:: DIRECTIONS FOR THIS TASK ::
Please print all of the records shown below, exactly as given.

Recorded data
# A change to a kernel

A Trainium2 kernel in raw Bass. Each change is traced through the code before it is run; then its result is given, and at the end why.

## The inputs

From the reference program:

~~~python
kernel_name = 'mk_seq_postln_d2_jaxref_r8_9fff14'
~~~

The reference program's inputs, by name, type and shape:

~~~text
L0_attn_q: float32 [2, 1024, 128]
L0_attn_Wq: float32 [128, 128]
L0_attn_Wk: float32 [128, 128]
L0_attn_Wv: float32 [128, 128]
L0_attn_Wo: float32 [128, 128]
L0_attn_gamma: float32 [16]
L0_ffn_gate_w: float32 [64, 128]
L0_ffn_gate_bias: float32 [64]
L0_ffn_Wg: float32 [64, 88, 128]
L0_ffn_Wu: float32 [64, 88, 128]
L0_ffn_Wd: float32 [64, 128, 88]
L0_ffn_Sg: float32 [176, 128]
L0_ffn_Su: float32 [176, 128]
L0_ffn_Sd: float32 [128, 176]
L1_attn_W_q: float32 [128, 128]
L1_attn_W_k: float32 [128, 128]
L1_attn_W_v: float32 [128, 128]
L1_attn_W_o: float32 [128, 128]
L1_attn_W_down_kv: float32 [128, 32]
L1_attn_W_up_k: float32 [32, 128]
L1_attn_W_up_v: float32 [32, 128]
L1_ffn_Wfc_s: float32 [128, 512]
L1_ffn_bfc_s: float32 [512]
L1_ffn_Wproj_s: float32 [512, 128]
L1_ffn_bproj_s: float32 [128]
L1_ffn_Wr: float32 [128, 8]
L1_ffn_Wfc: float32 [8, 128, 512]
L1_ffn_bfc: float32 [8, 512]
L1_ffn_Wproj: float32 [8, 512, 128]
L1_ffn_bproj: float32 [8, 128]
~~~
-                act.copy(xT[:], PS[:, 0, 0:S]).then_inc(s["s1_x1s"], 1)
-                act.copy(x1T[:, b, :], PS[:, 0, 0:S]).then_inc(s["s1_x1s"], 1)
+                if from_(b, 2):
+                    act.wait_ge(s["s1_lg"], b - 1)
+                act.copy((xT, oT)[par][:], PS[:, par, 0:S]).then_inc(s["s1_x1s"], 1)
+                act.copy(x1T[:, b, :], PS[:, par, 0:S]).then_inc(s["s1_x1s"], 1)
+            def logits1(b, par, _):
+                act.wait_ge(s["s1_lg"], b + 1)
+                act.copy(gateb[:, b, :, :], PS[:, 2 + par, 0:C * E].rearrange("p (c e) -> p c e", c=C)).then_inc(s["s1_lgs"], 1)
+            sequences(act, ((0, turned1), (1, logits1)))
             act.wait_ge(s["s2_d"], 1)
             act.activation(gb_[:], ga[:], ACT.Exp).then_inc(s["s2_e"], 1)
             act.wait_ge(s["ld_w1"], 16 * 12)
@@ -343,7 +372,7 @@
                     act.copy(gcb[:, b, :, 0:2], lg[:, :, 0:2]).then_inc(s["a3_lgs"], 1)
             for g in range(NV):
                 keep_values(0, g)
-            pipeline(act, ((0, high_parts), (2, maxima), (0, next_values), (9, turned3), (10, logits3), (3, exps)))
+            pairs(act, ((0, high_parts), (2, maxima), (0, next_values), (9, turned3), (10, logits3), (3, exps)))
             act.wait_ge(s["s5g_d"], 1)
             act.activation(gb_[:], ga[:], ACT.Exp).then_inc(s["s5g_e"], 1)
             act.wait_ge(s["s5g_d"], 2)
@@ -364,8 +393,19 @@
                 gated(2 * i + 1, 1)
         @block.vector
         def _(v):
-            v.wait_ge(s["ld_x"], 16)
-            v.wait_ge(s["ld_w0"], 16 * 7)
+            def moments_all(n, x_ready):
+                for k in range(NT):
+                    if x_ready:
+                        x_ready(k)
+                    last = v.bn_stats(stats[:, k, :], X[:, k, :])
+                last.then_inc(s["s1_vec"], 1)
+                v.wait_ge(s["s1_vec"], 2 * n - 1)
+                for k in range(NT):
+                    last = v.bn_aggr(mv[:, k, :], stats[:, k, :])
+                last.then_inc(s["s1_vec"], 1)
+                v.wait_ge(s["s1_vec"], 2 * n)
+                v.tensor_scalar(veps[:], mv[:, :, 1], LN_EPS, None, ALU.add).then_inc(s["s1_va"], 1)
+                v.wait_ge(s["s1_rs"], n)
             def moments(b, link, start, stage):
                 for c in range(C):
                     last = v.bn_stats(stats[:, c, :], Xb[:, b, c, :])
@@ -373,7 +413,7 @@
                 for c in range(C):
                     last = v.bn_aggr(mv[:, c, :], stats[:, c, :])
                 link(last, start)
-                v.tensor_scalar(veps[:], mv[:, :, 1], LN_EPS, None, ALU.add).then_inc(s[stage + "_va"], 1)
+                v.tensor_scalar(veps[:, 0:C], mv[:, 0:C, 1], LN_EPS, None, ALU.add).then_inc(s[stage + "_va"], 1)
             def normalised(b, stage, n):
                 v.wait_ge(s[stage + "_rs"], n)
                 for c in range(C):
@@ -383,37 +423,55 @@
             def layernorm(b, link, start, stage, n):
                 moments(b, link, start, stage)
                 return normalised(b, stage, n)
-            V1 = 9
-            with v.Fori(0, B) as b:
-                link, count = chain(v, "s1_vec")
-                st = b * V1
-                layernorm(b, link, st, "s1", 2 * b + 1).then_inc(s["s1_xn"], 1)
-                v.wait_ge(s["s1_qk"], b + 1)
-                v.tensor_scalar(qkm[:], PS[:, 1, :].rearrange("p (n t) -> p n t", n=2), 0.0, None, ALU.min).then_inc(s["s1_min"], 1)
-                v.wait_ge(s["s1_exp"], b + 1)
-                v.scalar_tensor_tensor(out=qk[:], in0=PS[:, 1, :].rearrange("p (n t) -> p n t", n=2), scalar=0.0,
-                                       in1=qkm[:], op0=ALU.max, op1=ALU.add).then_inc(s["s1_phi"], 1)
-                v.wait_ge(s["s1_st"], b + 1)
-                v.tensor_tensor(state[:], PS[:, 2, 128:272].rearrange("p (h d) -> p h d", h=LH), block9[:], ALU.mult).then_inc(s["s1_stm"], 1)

:: EXERCISE OUTPUT ::
# A change to a kernel

A Trainium2 kernel in raw Bass. Each change is traced through the code before it is run; then its result is given, and at the end why.

## The inputs

From the reference program:

~~~python
kernel_name = 'mk_seq_postln_d2_jaxref_r8_9fff14'
~~~

The reference program's inputs, by name, type and shape:

~~~text
L0_attn_q: float32 [2, 1024, 128]
L0_attn_Wq: float32 [128, 128]
L0_attn_Wk: float32 [128, 128]
L0_attn_Wv: float32 [128, 128]
L0_attn_Wo: float32 [128, 128]
L0_attn_gamma: float32 [16]
L0_ffn_gate_w: float32 [64, 128]
L0_ffn_gate_bias: float32 [64]
L0_ffn_Wg: float32 [64, 88, 128]
L0_ffn_Wu: float32 [64, 88, 128]
L0_ffn_Wd: float32 [64, 128, 88]
L0_ffn_Sg: float32 [176, 128]
L0_ffn_Su: float32 [176, 128]
L0_ffn_Sd: float32 [128, 176]
L1_attn_W_q: float32 [128, 128]
L1_attn_W_k: float32 [128, 128]
L1_attn_W_v: float32 [128, 128]
L1_attn_W_o: float32 [128, 128]
L1_attn_W_down_kv: float32 [128, 32]
L1_attn_W_up_k: float32 [32, 128]
L1_attn_W_up_v: float32 [32, 128]
L1_ffn_Wfc_s: float32 [128, 512]
L1_ffn_bfc_s: float32 [512]
L1_ffn_Wproj_s: float32 [512, 128]
L1_ffn_bproj_s: float32 [128]
L1_ffn_Wr: float32 [128, 8]
L1_ffn_Wfc: float32 [8, 128, 512]
L1_ffn_bfc: float32 [8, 512]
L1_ffn_Wproj: float32 [8, 512, 128]
L1_ffn_bproj: float32 [8, 128]
~~~
-                act.copy(xT[:], PS[:, 0, 0:S]).then_inc(s["s1_x1s"], 1)
-                act.copy(x1T[:, b, :], PS[:, 0, 0:S]).then_inc(s["s1_x1s"], 1)
+                if from_(b, 2):
+                    act.wait_ge(s["s1_lg"], b - 1)
+                act.copy((xT, oT)[par][:], PS[:, par, 0:S]).then_inc(s["s1_x1s"], 1)
+                act.copy(x1T[:, b, :], PS[:, par, 0:S]).then_inc(s["s1_x1s"], 1)
+            def logits1(b, par, _):
+                act.wait_ge(s["s1_lg"], b + 1)
+                act.copy(gateb[:, b, :, :], PS[:, 2 + par, 0:C * E].rearrange("p (c e) -> p c e", c=C)).then_inc(s["s1_lgs"], 1)
+            sequences(act, ((0, turned1), (1, logits1)))
             act.wait_ge(s["s2_d"], 1)
             act.activation(gb_[:], ga[:], ACT.Exp).then_inc(s["s2_e"], 1)
             act.wait_ge(s["ld_w1"], 16 * 12)
@@ -343,7 +372,7 @@
                     act.copy(gcb[:, b, :, 0:2], lg[:, :, 0:2]).then_inc(s["a3_lgs"], 1)
             for g in range(NV):
                 keep_values(0, g)
-            pipeline(act, ((0, high_parts), (2, maxima), (0, next_values), (9, turned3), (10, logits3), (3, exps)))
+            pairs(act, ((0, high_parts), (2, maxima), (0, next_values), (9, turned3), (10, logits3), (3, exps)))
             act.wait_ge(s["s5g_d"], 1)
             act.activation(gb_[:], ga[:], ACT.Exp).then_inc(s["s5g_e"], 1)
             act.wait_ge(s["s5g_d"], 2)
@@ -364,8 +393,19 @@
                 gated(2 * i + 1, 1)
         @block.vector
         def _(v):
-            v.wait_ge(s["ld_x"], 16)
-            v.wait_ge(s["ld_w0"], 16 * 7)
+            def moments_all(n, x_ready):
+                for k in range(NT):
+                    if x_ready:
+                        x_ready(k)
+                    last = v.bn_stats(stats[:, k, :], X[:, k, :])
+                last.then_inc(s["s1_vec"], 1)
+                v.wait_ge(s["s1_vec"], 2 * n - 1)
+                for k in range(NT):
+                    last = v.bn_aggr(mv[:, k, :], stats[:, k, :])
+                last.then_inc(s["s1_vec"], 1)
+                v.wait_ge(s["s1_vec"], 2 * n)
+                v.tensor_scalar(veps[:], mv[:, :, 1], LN_EPS, None, ALU.add).then_inc(s["s1_va"], 1)
+                v.wait_ge(s["s1_rs"], n)
             def moments(b, link, start, stage):
                 for c in range(C):
                     last = v.bn_stats(stats[:, c, :], Xb[:, b, c, :])
@@ -373,7 +413,7 @@
                 for c in range(C):
                     last = v.bn_aggr(mv[:, c, :], stats[:, c, :])
                 link(last, start)
-                v.tensor_scalar(veps[:], mv[:, :, 1], LN_EPS, None, ALU.add).then_inc(s[stage + "_va"], 1)
+                v.tensor_scalar(veps[:, 0:C], mv[:, 0:C, 1], LN_EPS, None, ALU.add).then_inc(s[stage + "_va"], 1)
             def normalised(b, stage, n):
                 v.wait_ge(s[stage + "_rs"], n)
                 for c in range(C):
@@ -383,37 +423,55 @@
             def layernorm(b, link, start, stage, n):
                 moments(b, link, start, stage)
                 return normalised(b, stage, n)
-            V1 = 9
-            with v.Fori(0, B) as b:
-                link, count = chain(v, "s1_vec")
-                st = b * V1
-                layernorm(b, link, st, "s1", 2 * b + 1).then_inc(s["s1_xn"], 1)
-                v.wait_ge(s["s1_qk"], b + 1)
-                v.tensor_scalar(qkm[:], PS[:, 1, :].rearrange("p (n t) -> p n t", n=2), 0.0, None, ALU.min).then_inc(s["s1_min"], 1)
-                v.wait_ge(s["s1_exp"], b + 1)
-                v.scalar_tensor_tensor(out=qk[:], in0=PS[:, 1, :].rearrange("p (n t) -> p n t", n=2), scalar=0.0,
-                                       in1=qkm[:], op0=ALU.max, op1=ALU.add).then_inc(s["s1_phi"], 1)
-                v.wait_ge(s["s1_st"], b + 1)
-                v.tensor_tensor(state[:], PS[:, 2, 128:272].rearrange("p (h d) -> p h d", h=LH), block9[:], ALU.mult).then_inc(s["s1_stm"], 1)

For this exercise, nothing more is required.